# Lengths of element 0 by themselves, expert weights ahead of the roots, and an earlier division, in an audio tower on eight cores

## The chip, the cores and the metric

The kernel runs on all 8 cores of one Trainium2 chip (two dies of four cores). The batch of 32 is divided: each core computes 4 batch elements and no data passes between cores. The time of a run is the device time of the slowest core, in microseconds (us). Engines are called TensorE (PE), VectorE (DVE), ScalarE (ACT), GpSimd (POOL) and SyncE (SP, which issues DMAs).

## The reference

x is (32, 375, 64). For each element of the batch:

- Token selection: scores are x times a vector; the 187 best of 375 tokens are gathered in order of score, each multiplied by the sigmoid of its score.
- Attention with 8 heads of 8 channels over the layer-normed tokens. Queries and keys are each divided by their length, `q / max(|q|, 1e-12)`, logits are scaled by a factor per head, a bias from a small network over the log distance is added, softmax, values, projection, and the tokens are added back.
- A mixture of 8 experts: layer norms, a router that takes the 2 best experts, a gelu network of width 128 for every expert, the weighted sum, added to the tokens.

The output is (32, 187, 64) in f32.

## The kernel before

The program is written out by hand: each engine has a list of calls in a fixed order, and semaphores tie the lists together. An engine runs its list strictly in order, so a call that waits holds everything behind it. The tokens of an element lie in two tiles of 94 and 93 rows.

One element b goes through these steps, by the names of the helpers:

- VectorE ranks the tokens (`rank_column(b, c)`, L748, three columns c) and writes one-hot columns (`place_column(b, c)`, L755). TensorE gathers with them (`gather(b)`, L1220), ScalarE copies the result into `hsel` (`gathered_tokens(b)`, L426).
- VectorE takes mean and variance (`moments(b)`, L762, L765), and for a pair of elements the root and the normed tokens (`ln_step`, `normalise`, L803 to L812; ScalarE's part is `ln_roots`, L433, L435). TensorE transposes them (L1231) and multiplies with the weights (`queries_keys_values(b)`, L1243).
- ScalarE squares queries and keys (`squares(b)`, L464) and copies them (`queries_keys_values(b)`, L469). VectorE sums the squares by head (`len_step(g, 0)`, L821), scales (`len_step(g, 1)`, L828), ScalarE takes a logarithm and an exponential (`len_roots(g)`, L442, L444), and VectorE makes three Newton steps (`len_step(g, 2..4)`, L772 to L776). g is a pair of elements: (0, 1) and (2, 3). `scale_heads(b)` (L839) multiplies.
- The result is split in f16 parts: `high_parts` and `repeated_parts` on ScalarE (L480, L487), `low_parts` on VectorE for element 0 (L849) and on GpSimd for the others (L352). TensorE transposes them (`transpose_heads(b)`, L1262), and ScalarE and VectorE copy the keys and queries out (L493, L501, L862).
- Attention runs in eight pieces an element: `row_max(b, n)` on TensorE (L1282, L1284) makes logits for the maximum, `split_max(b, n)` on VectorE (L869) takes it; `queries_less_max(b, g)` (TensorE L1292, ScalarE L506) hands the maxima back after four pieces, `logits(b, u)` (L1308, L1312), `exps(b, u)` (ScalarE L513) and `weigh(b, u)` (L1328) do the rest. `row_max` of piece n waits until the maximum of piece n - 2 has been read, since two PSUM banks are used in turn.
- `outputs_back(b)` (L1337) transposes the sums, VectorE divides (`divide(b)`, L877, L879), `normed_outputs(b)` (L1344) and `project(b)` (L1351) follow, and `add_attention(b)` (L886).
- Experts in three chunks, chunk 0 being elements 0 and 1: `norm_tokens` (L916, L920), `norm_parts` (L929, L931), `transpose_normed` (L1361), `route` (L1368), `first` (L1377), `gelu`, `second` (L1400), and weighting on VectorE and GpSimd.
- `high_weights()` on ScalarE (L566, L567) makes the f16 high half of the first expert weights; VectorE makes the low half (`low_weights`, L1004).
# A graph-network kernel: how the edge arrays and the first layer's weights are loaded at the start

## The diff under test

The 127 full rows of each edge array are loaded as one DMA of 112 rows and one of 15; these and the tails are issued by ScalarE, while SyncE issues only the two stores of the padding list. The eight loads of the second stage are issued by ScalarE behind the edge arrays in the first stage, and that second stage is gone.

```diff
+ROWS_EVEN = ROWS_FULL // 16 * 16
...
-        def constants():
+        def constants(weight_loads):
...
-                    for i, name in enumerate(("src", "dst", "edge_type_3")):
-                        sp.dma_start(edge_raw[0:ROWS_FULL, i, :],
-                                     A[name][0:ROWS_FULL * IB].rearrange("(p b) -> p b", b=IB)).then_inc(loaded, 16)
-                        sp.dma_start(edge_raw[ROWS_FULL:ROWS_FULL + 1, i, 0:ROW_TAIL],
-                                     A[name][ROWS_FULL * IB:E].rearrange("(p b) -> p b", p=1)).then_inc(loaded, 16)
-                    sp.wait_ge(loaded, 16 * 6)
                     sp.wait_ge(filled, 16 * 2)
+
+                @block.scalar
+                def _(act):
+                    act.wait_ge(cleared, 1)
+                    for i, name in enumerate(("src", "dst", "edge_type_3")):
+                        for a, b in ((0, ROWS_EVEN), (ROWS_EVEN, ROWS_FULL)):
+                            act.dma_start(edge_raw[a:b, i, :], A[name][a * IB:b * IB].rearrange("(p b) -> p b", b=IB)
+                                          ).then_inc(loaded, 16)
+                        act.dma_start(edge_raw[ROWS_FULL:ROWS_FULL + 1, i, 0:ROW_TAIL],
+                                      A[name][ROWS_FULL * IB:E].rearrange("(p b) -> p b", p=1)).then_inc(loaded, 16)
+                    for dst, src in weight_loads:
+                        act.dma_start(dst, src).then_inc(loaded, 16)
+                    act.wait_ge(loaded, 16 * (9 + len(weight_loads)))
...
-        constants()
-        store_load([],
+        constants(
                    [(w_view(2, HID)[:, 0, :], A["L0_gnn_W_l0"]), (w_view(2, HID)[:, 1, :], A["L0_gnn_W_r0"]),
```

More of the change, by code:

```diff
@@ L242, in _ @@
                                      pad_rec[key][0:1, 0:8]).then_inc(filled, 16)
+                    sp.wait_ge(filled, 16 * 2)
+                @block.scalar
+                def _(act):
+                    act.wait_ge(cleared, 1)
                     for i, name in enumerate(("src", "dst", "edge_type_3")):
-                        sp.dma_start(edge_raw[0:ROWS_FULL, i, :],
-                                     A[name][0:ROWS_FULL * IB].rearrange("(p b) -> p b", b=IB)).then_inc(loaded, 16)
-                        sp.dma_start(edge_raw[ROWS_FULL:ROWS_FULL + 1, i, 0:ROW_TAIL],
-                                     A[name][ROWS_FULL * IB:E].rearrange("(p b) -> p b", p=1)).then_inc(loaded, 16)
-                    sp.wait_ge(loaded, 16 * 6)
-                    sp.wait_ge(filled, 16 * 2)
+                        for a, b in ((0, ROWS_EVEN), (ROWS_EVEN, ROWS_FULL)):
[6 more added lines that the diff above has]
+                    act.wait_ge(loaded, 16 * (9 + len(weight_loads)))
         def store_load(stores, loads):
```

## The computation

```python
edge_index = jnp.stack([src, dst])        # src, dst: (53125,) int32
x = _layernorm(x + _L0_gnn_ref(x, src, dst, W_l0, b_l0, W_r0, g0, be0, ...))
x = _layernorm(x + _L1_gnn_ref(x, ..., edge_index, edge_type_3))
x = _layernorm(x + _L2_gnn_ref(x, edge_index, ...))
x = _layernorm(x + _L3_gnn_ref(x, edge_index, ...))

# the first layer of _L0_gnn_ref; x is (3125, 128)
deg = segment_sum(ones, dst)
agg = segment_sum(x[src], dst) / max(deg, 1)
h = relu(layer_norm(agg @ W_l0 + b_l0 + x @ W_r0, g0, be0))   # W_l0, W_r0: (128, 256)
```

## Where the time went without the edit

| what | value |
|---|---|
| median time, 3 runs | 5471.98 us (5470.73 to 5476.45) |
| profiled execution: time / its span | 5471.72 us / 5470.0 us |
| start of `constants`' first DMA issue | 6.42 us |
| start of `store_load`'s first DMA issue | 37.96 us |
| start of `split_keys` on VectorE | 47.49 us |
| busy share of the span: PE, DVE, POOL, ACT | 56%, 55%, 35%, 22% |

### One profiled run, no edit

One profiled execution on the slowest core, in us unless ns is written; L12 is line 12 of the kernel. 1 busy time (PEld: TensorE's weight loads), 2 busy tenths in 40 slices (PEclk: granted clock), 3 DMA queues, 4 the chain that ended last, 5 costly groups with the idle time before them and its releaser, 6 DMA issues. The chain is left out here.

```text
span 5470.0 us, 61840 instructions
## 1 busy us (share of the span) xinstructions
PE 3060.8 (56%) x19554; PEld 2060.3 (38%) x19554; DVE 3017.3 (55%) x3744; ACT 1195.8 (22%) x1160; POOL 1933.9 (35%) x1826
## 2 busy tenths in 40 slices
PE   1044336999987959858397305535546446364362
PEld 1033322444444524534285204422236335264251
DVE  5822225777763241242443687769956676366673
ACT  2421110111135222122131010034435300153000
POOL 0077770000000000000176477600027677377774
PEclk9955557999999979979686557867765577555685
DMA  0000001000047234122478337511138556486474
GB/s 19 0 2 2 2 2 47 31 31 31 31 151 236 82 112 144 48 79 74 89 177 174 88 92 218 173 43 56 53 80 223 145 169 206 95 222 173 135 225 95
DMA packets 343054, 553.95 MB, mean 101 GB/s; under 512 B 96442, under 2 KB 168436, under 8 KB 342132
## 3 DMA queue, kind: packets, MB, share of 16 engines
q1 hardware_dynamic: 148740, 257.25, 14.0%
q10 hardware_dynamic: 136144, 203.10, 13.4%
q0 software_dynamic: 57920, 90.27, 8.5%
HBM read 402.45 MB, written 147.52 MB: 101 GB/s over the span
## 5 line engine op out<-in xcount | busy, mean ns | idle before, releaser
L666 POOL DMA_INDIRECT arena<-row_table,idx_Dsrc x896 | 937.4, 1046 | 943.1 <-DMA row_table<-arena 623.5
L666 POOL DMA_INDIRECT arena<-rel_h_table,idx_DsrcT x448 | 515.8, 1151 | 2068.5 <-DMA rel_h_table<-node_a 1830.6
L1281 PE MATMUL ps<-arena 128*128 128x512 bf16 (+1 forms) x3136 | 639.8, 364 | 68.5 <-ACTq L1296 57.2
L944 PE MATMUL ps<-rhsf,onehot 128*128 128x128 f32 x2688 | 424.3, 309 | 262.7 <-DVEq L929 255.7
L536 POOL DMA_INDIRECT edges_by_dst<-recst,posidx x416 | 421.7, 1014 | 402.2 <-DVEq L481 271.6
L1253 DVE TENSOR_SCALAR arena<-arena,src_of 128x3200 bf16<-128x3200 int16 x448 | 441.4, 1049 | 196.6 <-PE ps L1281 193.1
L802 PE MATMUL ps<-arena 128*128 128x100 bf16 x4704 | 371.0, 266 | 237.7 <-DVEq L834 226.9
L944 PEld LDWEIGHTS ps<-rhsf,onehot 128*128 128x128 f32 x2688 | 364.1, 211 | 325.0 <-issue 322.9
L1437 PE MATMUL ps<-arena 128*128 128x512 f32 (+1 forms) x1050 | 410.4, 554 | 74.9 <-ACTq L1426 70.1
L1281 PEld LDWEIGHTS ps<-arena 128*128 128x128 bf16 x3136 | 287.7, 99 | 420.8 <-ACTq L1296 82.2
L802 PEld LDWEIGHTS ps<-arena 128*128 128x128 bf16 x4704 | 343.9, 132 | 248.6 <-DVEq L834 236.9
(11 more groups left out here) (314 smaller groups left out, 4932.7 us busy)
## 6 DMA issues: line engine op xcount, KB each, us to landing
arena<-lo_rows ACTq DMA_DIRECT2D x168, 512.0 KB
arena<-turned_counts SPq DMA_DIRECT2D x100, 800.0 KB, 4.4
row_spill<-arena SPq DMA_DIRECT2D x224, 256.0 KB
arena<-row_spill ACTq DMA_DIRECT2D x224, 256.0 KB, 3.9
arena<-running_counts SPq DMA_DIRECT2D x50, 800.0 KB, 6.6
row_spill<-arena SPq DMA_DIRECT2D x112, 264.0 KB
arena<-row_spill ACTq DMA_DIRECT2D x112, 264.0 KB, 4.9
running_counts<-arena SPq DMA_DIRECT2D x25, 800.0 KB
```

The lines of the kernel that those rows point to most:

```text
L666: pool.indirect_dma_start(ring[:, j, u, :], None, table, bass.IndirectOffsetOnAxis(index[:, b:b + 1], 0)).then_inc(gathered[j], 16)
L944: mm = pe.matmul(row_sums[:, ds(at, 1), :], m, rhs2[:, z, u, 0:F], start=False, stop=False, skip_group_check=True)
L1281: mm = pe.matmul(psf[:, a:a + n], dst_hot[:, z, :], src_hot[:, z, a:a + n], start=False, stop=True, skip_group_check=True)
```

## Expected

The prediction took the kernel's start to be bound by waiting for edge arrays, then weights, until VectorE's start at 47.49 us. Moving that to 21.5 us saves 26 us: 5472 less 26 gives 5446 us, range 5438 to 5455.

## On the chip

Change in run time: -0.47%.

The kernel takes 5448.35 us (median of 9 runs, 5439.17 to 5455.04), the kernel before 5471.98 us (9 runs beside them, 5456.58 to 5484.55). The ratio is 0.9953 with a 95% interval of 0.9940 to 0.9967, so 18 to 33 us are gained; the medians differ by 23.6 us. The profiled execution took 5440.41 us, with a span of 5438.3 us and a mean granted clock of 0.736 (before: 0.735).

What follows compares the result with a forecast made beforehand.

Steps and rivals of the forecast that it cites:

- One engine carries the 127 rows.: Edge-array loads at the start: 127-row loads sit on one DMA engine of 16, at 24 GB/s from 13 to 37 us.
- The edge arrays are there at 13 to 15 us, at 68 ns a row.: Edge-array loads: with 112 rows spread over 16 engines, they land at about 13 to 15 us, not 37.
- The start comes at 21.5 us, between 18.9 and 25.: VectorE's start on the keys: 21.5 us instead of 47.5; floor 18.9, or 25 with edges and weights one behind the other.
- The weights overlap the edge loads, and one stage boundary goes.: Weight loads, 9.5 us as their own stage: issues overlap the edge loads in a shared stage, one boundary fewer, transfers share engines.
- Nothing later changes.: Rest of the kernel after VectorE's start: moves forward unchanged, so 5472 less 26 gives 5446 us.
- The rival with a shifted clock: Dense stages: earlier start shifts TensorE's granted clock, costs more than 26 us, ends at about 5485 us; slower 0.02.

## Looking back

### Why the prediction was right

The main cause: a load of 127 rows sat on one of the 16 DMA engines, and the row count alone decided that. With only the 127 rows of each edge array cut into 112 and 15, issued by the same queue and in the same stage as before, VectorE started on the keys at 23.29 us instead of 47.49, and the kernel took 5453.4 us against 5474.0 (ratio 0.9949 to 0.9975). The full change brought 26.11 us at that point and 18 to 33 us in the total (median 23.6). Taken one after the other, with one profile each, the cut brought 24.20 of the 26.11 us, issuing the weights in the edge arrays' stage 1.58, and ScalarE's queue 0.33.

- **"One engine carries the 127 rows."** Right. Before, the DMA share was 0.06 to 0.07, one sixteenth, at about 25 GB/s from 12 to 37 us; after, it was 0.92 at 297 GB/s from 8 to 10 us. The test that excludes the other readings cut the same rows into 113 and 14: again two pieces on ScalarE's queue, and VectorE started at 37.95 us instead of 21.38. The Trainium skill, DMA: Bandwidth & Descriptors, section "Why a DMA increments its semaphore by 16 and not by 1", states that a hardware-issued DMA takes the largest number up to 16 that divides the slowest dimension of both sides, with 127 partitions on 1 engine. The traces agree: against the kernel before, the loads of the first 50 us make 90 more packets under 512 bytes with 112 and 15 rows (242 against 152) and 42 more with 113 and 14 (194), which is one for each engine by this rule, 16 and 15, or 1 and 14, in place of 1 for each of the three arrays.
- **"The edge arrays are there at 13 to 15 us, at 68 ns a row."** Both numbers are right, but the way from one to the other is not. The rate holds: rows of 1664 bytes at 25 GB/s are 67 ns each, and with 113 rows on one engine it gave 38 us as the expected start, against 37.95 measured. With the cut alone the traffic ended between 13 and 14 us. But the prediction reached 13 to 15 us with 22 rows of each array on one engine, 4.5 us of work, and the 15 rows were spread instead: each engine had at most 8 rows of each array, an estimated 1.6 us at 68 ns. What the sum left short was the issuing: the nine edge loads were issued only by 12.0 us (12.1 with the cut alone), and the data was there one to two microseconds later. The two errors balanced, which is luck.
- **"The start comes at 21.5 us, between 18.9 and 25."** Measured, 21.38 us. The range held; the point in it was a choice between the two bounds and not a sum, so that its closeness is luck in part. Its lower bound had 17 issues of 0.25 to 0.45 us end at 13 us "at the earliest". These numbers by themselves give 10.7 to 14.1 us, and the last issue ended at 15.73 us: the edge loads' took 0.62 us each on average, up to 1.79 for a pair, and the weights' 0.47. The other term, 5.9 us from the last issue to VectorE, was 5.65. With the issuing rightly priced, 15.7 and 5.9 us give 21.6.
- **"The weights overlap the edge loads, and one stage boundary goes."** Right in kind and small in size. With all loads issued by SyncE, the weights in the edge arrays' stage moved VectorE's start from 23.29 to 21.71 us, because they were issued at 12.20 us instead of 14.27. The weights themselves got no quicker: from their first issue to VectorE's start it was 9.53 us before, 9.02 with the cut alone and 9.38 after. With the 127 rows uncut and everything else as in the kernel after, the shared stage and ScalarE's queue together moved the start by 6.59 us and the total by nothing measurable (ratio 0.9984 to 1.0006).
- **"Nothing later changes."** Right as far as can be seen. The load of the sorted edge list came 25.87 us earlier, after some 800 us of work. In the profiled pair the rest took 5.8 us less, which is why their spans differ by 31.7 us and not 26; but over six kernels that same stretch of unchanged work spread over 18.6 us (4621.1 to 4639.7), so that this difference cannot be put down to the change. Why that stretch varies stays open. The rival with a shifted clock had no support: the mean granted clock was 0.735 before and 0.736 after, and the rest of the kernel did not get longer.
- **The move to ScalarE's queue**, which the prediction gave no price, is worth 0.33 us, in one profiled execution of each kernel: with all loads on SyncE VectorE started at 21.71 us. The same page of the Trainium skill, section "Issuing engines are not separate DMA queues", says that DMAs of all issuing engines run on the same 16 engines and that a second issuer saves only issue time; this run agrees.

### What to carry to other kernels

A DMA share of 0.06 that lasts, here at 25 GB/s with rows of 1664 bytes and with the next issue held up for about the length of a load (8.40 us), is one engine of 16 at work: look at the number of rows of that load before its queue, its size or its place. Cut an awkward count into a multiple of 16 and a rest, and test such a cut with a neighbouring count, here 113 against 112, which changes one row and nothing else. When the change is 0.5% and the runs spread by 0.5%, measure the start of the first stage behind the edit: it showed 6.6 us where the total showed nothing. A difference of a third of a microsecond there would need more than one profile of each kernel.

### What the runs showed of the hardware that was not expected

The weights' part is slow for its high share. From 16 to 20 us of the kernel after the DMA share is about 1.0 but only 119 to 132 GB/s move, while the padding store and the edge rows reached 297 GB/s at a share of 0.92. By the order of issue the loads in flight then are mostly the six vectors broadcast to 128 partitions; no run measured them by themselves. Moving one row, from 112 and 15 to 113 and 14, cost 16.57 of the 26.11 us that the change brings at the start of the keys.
+ + +
Every line above that holds "GpSimd" should be tallied; answer with the total alone.

| ANSWER FOR THIS EXERCISE |
3